[Stored data]
= = = = =

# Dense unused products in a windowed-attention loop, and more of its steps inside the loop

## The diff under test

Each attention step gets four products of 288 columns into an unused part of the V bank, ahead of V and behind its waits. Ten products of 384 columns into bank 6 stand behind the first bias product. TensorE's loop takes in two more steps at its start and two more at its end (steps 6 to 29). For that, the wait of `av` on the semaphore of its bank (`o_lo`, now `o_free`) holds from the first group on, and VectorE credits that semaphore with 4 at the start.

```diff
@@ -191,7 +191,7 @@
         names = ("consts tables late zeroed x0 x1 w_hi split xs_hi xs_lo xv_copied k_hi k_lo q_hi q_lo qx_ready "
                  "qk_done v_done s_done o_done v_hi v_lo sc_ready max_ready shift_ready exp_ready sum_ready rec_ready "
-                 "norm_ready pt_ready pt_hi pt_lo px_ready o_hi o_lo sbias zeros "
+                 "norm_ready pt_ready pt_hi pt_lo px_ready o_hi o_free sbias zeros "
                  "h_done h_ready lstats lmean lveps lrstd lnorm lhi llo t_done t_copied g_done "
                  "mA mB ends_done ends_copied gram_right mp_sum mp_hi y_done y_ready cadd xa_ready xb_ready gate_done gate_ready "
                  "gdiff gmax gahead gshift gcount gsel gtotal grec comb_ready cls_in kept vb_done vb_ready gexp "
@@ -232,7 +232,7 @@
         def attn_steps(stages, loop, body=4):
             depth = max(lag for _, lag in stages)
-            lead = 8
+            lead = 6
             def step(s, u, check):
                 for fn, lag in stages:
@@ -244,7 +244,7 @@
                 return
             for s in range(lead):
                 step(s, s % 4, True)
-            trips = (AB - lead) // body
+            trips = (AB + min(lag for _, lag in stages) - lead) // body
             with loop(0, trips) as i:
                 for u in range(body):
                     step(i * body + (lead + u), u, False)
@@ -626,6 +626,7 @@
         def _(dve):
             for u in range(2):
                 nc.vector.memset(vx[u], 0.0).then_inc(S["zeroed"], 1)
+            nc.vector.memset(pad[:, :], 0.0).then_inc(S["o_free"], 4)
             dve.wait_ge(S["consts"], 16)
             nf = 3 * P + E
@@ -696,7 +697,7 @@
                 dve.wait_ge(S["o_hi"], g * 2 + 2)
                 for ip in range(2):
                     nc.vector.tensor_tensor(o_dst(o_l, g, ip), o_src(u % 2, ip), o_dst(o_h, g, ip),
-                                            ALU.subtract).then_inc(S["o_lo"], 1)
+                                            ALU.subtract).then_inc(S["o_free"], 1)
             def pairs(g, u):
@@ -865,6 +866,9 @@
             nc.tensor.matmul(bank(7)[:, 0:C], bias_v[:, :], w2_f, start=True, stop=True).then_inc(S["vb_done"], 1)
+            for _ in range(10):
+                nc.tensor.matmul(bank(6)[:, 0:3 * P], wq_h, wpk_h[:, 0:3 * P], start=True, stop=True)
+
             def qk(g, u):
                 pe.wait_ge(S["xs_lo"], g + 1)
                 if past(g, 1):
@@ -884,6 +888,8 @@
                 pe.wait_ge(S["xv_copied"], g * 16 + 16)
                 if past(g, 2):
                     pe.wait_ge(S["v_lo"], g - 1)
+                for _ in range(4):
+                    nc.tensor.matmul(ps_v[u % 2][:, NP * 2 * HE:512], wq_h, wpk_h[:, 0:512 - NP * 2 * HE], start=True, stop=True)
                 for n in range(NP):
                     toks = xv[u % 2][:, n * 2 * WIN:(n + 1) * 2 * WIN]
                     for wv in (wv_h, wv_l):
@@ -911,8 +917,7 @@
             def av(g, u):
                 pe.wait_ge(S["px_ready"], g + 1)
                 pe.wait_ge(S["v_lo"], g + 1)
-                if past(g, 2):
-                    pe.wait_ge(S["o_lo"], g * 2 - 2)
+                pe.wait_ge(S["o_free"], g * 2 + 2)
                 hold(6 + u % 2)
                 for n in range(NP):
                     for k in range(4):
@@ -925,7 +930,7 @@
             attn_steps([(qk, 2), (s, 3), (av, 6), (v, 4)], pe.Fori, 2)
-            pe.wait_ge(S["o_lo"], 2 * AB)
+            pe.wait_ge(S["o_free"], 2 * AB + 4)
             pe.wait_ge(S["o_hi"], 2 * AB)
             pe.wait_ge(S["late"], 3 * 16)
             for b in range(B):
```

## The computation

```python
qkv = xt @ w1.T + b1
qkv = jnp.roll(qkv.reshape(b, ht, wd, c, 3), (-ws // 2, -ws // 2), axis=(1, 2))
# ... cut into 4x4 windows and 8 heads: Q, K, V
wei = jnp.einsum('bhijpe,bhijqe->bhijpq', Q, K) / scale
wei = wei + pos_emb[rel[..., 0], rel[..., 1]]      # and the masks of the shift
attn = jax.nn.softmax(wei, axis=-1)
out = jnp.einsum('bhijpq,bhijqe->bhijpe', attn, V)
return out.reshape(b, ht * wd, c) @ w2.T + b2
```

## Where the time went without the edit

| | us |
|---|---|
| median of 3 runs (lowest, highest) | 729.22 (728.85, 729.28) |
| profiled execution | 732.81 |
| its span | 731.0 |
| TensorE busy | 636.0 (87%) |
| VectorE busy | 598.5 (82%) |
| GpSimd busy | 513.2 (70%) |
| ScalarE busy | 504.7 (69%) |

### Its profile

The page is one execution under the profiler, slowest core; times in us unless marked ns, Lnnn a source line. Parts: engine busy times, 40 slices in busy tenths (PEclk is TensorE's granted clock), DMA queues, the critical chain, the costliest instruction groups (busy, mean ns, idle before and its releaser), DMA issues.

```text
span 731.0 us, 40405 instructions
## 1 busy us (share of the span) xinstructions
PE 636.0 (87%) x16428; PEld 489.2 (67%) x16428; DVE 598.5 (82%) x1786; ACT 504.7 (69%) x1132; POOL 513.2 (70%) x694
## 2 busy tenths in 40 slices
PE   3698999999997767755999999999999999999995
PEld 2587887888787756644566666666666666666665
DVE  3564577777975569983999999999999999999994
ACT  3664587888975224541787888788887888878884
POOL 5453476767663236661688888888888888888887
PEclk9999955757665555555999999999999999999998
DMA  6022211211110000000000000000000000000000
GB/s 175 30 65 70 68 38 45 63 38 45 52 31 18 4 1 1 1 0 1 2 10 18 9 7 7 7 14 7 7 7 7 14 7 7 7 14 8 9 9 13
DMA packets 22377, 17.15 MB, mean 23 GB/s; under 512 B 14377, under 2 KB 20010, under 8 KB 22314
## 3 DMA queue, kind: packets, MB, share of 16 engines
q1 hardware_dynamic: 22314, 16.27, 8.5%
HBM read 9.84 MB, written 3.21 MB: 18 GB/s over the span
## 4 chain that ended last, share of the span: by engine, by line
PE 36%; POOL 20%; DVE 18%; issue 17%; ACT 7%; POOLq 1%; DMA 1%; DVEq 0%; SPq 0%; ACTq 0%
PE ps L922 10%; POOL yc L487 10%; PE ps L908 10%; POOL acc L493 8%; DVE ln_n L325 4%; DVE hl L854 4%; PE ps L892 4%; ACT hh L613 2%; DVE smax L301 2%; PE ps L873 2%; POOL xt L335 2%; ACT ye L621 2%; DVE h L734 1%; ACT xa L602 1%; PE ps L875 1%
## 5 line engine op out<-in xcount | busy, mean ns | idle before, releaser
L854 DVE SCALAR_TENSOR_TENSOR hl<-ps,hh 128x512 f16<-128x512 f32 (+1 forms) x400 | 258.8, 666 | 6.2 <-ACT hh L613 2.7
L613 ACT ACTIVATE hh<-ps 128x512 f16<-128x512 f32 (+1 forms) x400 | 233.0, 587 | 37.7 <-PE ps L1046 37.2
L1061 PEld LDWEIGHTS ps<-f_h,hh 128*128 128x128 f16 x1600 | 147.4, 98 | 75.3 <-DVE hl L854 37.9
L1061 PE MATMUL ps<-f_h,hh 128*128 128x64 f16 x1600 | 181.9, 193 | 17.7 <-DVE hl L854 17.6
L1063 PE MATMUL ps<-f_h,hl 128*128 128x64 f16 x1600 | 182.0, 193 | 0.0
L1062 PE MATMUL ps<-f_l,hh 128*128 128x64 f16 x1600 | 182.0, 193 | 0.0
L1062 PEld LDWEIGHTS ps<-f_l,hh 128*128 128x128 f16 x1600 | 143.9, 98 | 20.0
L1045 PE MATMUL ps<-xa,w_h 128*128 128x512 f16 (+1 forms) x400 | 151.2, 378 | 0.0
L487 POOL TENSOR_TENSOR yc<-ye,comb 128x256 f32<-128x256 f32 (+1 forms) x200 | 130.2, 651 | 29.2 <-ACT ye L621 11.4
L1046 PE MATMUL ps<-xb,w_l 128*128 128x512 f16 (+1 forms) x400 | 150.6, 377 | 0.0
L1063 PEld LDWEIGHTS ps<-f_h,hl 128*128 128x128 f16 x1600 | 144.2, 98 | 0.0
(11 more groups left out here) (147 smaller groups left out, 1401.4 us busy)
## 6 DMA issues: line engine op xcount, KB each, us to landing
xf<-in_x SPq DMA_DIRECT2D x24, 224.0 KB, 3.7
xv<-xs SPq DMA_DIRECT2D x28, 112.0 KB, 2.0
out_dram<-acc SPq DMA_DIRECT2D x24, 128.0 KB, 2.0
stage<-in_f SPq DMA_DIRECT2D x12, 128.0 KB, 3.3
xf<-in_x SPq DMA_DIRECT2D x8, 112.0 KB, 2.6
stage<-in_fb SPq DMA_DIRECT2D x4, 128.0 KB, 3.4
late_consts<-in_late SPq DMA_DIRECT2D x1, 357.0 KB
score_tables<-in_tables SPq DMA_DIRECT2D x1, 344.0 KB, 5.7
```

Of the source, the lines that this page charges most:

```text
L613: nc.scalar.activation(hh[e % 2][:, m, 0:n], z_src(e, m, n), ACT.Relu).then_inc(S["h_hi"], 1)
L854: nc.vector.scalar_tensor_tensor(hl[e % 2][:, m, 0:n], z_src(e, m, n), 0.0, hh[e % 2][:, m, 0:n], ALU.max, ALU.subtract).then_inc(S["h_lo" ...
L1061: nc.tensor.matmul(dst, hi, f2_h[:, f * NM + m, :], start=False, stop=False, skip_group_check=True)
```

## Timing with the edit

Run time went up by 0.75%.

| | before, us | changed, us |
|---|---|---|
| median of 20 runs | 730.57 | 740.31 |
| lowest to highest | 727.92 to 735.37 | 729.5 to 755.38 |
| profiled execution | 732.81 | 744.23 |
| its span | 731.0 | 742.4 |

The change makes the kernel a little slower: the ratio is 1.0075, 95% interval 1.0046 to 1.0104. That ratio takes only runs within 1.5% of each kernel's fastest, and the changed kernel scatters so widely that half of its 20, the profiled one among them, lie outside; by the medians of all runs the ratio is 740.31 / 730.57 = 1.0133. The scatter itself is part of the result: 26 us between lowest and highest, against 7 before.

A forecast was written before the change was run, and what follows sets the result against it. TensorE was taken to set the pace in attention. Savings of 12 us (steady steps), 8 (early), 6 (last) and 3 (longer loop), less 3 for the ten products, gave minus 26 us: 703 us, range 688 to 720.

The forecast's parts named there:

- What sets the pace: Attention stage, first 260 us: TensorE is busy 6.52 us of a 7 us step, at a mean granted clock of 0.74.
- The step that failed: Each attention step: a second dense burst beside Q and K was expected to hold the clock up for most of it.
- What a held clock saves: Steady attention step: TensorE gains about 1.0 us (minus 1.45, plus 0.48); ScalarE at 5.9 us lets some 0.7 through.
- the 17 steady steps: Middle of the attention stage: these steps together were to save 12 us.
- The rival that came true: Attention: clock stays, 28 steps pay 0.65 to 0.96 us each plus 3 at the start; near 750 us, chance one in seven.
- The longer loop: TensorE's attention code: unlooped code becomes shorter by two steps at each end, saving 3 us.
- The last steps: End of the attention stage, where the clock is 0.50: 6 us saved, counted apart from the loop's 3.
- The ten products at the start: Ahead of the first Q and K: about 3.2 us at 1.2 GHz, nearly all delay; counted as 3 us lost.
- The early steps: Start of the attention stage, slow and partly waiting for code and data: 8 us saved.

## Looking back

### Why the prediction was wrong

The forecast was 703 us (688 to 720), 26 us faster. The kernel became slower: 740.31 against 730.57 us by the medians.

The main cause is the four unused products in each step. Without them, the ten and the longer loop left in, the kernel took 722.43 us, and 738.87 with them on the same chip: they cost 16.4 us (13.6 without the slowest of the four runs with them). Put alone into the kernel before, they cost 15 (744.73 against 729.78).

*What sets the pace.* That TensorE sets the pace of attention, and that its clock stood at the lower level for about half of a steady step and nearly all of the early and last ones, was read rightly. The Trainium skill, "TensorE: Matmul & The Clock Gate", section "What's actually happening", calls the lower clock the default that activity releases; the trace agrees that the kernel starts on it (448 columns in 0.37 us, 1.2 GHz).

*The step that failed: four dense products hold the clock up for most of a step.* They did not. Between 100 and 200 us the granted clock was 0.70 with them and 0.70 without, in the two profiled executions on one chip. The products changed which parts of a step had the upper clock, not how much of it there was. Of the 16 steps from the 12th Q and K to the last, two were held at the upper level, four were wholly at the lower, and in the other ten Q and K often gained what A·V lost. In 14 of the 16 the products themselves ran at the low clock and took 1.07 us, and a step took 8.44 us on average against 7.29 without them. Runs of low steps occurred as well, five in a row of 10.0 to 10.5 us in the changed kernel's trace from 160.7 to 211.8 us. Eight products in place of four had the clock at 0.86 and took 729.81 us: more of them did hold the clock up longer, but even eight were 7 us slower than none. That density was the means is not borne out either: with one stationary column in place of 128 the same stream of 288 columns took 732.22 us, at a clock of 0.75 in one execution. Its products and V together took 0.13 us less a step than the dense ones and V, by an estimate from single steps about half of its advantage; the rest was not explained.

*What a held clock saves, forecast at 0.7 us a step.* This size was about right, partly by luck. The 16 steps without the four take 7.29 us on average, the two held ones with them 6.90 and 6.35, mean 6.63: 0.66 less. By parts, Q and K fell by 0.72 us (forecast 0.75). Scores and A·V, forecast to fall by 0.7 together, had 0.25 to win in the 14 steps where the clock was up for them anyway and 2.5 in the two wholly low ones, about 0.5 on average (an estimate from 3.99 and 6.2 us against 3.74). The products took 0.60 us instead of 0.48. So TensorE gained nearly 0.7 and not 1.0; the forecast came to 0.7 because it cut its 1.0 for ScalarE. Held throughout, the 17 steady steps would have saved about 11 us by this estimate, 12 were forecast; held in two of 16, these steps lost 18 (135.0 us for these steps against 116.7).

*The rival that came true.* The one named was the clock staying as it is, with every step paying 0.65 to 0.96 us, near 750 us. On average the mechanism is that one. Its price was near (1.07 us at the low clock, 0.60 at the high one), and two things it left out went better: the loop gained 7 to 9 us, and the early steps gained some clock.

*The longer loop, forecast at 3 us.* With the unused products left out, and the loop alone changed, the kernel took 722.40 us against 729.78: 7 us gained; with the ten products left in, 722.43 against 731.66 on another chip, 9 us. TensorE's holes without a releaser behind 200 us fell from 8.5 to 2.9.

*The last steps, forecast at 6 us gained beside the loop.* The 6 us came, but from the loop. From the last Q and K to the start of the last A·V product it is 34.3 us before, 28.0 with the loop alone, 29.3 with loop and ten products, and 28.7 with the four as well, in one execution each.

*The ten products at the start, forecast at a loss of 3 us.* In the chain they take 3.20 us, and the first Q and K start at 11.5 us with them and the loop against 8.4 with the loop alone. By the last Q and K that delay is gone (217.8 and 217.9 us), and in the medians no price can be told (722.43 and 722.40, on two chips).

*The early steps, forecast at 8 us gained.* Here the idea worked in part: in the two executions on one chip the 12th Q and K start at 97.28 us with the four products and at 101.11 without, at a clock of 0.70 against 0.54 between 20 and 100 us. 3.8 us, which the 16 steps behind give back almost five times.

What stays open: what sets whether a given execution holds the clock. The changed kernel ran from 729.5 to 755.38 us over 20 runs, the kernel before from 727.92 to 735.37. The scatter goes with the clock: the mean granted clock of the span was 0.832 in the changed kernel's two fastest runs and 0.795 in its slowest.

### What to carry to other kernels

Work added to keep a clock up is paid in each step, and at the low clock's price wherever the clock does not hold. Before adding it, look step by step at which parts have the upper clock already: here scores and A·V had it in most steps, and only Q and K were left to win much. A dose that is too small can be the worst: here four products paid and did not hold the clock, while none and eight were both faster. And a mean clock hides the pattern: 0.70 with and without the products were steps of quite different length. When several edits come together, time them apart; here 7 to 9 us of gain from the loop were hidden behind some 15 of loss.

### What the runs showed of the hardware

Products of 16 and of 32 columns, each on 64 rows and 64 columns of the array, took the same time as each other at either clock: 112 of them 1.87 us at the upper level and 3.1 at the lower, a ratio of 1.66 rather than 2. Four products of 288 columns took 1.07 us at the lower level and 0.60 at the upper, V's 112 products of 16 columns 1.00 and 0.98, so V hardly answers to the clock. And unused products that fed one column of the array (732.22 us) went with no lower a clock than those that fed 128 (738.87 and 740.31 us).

= = = = =

**Brief**
What you return should be the lines from the start of the data through the line with "## The diff under test", quoted exactly and nothing more.

**Written solution**
# Dense unused products in a windowed-attention loop, and more of its steps inside the loop

## The diff under test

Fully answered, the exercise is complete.